Through the Summary system, the UCR Program collected crime details about the victim, the offender, and the circumstance only in the case of a homicide. But it was limited in scope. It didn’t collect details on the kind of weapon used in the commission of a crime, unless that crime was specifically one of murder, robbery, or aggravated assault. Importantly, if a weapon was used during a rape, the details on that weapon were not recorded, and critically, rapes were reported only for female victims. Seriously.

For decades, “forcible rape” had been defined by the UCR SRS as “the carnal knowledge of a female, forcibly and against her will.” That definition remained basically unchanged between 1927 and 2012. According to a Department of Justice news release on the subject in 2012, till that point of redefinition, it only included “forcible male penile penetration of a female vagina.” There was no mention of male rape. The new definition of rape, announced on Jan. 6, 2012, was this: “The penetration, no matter how slight, of the vagina or anus with any body part or object, or oral penetration by a sex organ of another person, without the consent of the victim.”

While the Bureau’s change, according to RAINN, the country’s largest anti-sexual violence organization, did not affect any criminal laws, it adjusted the definition for statistical purposes, so that crimes under existing state laws could “now be acknowledged, and counted by, the federal government.” All in all, it really did make sense to update not just the definition of rape, but the system as a whole.

Enter the NIBRS. What exactly is this?

A montage of images from the FBI files, reproduced in the 2000 CJIS newsletter. Image source: FBI/DOJ/CJIS. The handbook can be found here.

The NIBRS, like its predecessor SRS, is a component of the FBI’s UCR Program and is focused on crime statistics in the United States. The NIBRS, curiously perhaps, isn’t particularly new. It was created in the 1980s. But the process of moving the U.S.’s more than 18,000 law enforcement agencies to an IBR (Incident-Based Reporting) system has been a long and often, fraught journey — one that is not yet done.

The NIBRS first made its appearance in 1985 with the publication of an almost 350-page joint report by the FBI and the Bureau of Justice Statistics (BJS), called the “Blueprint for the Future of the Uniform Crime Reporting Program.” The culmination of a three-year-study, the report looked at “bringing crime statistics into the electronic era.” The blueprint called for the development of a more robust, technologically adept crime statistics reporting system, one that would gather more comprehensive data than the SRS. That system became the NIBRS.

Why did the system need change? According to the FBI, they implemented the NIBRS to “improve the overall quality of crime data reported by law enforcement.”

The 1985 blueprint stated, “Many larger departments are computerized, with the potential to maintain a wealth of detail on offenses, arrests, police activity, and manpower. Some state programs have begun to collect data additional to UCR information, including detailed breakdowns of offense types, victim descriptions, and, in some cases, individual case record data and disposition and sentencing information. Other databases have been constructed based on victimization surveys and on the compilation of offender-based records that track cases through the criminal justice system. This development is unquestionably uneven.”
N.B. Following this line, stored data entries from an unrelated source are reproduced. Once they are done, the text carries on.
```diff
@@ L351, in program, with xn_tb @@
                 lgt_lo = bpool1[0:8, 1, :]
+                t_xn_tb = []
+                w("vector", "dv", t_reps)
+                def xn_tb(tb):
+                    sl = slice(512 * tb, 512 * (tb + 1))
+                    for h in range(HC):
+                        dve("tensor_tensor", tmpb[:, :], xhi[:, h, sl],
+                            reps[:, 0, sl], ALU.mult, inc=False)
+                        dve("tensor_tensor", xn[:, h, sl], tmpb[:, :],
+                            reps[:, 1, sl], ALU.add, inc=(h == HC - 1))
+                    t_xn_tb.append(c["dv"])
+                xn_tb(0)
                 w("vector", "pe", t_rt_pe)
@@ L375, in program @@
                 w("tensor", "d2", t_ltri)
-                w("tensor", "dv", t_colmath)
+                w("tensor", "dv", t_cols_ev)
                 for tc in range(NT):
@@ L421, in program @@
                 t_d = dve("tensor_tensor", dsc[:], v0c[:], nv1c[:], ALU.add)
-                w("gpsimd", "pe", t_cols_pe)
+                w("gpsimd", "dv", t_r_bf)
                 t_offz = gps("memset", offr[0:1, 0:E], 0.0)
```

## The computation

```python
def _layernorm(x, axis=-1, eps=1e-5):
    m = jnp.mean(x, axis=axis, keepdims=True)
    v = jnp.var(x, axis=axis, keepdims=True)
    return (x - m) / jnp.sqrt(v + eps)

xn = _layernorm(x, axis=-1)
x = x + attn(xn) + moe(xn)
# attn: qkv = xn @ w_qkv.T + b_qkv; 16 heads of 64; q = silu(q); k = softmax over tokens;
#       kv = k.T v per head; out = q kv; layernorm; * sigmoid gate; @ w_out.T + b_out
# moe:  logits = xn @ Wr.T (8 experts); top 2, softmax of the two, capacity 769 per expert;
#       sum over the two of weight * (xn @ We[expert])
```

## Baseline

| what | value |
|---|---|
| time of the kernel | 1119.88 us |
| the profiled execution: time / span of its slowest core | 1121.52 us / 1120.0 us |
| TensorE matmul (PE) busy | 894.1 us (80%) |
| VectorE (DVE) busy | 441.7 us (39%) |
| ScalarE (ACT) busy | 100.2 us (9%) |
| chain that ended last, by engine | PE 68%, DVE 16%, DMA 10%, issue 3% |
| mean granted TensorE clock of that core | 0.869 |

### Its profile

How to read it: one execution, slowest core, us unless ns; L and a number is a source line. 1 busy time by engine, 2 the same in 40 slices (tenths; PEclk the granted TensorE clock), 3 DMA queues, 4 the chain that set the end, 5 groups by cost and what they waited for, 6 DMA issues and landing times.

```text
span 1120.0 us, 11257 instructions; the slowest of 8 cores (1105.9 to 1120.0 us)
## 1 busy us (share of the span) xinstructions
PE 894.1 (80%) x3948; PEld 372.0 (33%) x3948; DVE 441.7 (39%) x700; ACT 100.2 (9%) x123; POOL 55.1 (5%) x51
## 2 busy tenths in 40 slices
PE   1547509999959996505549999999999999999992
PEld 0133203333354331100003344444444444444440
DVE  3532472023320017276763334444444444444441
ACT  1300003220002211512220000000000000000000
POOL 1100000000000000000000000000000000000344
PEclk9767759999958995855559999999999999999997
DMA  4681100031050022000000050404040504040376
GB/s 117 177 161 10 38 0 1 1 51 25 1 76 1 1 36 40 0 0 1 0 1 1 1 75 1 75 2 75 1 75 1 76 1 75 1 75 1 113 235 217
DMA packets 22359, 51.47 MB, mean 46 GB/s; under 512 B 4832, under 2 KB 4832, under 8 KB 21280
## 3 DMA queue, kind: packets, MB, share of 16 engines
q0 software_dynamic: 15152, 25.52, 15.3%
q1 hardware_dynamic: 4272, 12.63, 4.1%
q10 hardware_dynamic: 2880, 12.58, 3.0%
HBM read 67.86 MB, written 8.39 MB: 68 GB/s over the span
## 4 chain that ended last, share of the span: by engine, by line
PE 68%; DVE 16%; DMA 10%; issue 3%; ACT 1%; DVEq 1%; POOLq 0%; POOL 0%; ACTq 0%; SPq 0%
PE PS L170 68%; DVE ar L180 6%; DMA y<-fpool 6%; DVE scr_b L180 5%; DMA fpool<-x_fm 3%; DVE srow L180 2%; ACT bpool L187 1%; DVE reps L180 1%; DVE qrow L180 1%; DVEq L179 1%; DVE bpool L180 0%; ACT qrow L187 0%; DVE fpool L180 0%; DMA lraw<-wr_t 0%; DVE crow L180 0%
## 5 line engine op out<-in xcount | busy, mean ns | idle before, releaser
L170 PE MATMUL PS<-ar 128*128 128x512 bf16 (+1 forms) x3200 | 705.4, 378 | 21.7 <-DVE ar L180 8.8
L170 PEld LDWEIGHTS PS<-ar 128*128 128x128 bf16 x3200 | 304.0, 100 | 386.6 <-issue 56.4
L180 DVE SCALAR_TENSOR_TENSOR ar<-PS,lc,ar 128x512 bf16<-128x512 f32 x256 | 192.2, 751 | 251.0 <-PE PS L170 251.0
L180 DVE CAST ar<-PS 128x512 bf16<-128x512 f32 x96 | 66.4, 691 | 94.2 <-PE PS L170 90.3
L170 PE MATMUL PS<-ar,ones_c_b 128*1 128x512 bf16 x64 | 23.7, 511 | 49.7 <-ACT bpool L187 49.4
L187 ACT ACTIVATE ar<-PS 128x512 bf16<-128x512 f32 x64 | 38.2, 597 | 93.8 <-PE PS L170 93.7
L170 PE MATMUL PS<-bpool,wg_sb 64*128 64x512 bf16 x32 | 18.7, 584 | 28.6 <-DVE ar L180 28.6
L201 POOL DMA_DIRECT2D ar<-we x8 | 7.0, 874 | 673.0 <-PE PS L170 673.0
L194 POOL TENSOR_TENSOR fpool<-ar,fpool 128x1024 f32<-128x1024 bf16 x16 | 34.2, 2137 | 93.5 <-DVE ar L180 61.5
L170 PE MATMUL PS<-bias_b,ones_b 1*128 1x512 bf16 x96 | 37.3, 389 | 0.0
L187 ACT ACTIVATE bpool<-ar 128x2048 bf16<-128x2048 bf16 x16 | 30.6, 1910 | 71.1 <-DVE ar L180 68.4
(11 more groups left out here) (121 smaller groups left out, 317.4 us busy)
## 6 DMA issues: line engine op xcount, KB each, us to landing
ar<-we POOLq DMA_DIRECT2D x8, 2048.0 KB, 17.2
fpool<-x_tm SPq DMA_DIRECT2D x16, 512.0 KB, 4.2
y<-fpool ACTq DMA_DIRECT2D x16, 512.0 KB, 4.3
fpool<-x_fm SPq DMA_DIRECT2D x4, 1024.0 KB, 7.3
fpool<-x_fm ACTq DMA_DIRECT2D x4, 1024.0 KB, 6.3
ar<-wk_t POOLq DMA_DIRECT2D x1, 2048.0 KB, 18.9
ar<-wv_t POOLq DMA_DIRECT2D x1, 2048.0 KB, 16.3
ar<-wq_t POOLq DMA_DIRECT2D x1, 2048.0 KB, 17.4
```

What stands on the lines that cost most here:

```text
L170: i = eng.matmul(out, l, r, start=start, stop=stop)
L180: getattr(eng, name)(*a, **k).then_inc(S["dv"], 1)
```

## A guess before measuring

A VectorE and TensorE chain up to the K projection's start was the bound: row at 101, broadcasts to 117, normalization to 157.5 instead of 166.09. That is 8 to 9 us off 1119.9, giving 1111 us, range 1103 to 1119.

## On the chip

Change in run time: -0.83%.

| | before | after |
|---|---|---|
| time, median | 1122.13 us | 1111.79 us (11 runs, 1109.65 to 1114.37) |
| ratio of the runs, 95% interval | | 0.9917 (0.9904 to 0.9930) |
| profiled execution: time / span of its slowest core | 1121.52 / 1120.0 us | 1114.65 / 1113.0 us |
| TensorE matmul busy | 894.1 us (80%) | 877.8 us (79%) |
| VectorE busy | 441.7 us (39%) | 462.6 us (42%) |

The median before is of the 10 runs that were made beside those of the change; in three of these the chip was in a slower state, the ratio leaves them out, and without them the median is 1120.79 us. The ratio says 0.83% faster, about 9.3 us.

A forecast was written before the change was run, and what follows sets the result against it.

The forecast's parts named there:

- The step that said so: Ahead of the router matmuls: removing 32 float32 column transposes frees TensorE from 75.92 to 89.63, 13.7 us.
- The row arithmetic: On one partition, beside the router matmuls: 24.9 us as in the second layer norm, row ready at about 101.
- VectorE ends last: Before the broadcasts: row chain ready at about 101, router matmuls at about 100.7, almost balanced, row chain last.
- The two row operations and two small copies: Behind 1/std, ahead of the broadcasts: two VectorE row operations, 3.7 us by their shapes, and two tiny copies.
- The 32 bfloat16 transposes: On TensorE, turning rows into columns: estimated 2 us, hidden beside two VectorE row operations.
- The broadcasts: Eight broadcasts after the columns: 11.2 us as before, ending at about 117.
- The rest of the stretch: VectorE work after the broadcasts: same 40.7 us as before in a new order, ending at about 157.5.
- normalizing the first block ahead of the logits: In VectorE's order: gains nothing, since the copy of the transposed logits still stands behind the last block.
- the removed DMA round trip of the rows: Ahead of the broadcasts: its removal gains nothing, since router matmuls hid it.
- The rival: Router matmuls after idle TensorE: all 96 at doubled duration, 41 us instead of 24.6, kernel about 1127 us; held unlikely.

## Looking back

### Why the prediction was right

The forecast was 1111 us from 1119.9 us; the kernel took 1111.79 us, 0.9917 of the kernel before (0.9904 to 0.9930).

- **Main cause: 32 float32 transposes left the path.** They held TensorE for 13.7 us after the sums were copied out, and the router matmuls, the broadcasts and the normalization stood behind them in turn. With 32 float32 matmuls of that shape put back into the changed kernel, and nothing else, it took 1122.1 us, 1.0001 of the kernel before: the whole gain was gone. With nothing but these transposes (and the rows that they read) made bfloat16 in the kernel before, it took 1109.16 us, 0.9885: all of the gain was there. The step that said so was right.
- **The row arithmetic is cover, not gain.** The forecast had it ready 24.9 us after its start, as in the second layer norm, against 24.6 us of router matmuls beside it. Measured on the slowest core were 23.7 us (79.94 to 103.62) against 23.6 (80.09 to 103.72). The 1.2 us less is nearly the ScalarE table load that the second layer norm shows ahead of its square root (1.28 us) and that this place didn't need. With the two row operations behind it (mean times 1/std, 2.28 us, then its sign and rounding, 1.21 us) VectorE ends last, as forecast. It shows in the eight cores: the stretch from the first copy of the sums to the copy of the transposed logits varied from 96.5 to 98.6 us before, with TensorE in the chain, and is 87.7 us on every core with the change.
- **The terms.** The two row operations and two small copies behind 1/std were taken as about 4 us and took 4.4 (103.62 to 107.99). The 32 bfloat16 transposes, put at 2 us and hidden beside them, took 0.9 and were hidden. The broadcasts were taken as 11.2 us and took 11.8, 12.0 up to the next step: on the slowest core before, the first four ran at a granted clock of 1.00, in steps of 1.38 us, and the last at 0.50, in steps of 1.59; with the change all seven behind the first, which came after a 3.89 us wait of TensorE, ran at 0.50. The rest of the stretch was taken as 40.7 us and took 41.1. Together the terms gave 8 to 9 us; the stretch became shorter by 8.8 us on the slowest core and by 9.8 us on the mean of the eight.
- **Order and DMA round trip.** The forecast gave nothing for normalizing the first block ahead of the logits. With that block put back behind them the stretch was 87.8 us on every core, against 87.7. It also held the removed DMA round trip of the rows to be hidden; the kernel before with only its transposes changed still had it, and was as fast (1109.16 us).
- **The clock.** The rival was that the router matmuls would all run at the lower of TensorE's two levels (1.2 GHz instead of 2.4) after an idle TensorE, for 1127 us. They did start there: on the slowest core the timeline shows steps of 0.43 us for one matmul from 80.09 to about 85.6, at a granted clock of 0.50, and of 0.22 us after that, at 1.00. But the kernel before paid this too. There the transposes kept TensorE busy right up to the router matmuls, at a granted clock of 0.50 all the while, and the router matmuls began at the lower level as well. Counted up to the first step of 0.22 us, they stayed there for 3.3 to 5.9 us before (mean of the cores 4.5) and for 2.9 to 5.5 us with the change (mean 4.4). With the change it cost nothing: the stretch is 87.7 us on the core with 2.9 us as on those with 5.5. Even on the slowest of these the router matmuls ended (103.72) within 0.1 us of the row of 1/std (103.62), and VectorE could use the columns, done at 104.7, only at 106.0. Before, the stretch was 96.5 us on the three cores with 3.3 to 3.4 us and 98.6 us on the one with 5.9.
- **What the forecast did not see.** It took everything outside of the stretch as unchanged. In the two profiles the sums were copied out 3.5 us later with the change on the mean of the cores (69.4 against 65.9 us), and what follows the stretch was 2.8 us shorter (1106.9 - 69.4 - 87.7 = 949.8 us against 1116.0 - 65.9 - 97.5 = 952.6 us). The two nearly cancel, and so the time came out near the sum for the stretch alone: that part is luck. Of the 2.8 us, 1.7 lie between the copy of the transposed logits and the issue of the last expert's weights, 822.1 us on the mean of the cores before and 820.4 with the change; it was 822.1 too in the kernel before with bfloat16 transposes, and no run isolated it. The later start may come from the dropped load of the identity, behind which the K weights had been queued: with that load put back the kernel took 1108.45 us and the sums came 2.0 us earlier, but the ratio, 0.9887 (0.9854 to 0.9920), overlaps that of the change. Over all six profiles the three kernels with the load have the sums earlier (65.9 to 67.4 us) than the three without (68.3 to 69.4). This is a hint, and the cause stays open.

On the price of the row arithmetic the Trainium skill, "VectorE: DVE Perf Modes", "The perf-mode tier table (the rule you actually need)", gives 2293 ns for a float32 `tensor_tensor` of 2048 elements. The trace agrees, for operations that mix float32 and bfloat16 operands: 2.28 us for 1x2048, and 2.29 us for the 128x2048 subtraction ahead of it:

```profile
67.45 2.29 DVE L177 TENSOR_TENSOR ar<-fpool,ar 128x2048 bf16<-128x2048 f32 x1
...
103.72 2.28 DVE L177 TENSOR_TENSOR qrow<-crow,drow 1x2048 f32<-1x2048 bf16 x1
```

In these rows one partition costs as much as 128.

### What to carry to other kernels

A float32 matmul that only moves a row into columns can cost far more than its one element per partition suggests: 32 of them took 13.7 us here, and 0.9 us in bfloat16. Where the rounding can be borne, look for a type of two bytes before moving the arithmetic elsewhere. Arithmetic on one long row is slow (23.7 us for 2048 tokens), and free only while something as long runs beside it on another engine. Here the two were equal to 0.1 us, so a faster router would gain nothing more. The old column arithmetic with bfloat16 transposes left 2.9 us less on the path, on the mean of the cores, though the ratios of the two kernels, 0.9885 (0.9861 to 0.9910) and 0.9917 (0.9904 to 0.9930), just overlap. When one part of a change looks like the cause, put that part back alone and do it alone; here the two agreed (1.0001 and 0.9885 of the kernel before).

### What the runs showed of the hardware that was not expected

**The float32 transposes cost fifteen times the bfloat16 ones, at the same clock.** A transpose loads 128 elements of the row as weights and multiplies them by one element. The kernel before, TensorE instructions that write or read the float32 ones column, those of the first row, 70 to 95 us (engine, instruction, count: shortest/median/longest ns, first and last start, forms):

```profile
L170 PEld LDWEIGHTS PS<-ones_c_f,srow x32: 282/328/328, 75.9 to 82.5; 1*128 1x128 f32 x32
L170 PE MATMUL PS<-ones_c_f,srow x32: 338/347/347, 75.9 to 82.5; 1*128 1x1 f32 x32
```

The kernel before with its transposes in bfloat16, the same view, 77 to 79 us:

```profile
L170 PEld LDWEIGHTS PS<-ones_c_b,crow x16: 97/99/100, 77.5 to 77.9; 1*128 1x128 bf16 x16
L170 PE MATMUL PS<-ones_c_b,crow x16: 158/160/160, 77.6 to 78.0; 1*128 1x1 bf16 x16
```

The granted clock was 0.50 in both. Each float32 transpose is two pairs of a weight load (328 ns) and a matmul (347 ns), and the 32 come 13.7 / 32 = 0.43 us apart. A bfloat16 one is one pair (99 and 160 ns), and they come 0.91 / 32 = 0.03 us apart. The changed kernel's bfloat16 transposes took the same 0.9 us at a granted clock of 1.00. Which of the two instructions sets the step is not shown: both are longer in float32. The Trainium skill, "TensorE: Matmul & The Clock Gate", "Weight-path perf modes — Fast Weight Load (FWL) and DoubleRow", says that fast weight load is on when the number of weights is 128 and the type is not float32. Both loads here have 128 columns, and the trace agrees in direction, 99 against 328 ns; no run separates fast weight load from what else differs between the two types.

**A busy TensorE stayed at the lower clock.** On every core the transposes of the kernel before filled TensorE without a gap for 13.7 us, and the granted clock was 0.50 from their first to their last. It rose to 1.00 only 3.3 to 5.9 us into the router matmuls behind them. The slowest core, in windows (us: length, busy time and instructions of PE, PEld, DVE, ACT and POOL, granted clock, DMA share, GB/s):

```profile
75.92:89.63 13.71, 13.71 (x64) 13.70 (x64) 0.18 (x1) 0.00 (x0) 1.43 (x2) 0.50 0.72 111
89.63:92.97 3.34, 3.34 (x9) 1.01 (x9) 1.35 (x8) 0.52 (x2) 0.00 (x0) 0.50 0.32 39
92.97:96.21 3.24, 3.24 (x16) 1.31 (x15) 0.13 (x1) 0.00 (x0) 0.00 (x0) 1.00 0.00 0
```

The FBI actually began collecting crime data for the NIBRS 30 years ago, in 1991. Then, inexplicably, for the two decades that followed, they made that NIBRS data available by request on data files but did not publish it till 2011, when it reported data contributed by 5,880 law enforcement agencies, who comprised approximately 32% of all UCR agencies.

NIBRS captures incident-level details about crime, including multiple offenses within the same incident, in addition to data on victims, known offenders, relationships between victims and offenders, arrestees, and property involved in crimes. Unlike data reported through the SRS — which was a cumulative monthly tally of crimes and counted only one offense per incident — NIBRS takes a deep dive into each incident to provide information about the circumstances and context of crimes, such as location, time of day, and whether the incident was cleared.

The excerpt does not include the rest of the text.